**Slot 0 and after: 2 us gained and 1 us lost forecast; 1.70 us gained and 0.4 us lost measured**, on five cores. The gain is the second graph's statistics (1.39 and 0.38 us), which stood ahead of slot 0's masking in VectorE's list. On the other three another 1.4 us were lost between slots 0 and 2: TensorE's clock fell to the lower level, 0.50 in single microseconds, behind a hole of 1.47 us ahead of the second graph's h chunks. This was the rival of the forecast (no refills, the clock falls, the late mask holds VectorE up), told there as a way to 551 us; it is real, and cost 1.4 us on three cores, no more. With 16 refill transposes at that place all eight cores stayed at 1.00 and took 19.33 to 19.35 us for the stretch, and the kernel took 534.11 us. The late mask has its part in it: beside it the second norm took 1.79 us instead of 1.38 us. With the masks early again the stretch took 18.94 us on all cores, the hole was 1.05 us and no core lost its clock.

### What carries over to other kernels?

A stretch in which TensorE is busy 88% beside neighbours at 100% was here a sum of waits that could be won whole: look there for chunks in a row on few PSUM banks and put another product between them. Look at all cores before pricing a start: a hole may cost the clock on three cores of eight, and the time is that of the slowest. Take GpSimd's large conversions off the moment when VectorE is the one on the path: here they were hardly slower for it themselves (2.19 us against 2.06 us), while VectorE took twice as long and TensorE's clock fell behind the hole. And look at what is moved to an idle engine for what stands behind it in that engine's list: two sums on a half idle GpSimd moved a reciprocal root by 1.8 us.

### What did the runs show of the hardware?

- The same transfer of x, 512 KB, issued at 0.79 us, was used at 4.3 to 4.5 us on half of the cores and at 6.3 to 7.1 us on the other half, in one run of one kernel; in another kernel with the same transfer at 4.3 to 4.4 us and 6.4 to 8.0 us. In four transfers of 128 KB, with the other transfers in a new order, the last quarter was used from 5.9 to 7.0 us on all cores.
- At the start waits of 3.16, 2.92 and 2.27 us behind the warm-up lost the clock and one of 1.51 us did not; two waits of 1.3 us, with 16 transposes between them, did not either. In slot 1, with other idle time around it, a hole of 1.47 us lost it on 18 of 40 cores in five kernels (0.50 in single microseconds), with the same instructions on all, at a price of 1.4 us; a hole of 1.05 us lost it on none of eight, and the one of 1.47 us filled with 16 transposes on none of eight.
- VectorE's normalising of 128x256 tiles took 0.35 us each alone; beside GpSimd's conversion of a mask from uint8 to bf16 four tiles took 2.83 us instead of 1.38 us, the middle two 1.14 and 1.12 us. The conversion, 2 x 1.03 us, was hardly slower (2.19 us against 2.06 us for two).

────────────────────

* _Work task_: Please return exactly the lines from the opening line of the data above through the line with "### What carries over to other kernels?", both included and nothing else.

* _Solution for this task_:
**Slot 0 and after: 2 us gained and 1 us lost forecast; 1.70 us gained and 0.4 us lost measured**, on five cores. The gain is the second graph's statistics (1.39 and 0.38 us), which stood ahead of slot 0's masking in VectorE's list. On the other three another 1.4 us were lost between slots 0 and 2: TensorE's clock fell to the lower level, 0.50 in single microseconds, behind a hole of 1.47 us ahead of the second graph's h chunks. This was the rival of the forecast (no refills, the clock falls, the late mask holds VectorE up), told there as a way to 551 us; it is real, and cost 1.4 us on three cores, no more. With 16 refill transposes at that place all eight cores stayed at 1.00 and took 19.33 to 19.35 us for the stretch, and the kernel took 534.11 us. The late mask has its part in it: beside it the second norm took 1.79 us instead of 1.38 us. With the masks early again the stretch took 18.94 us on all cores, the hole was 1.05 us and no core lost its clock.

### What carries over to other kernels?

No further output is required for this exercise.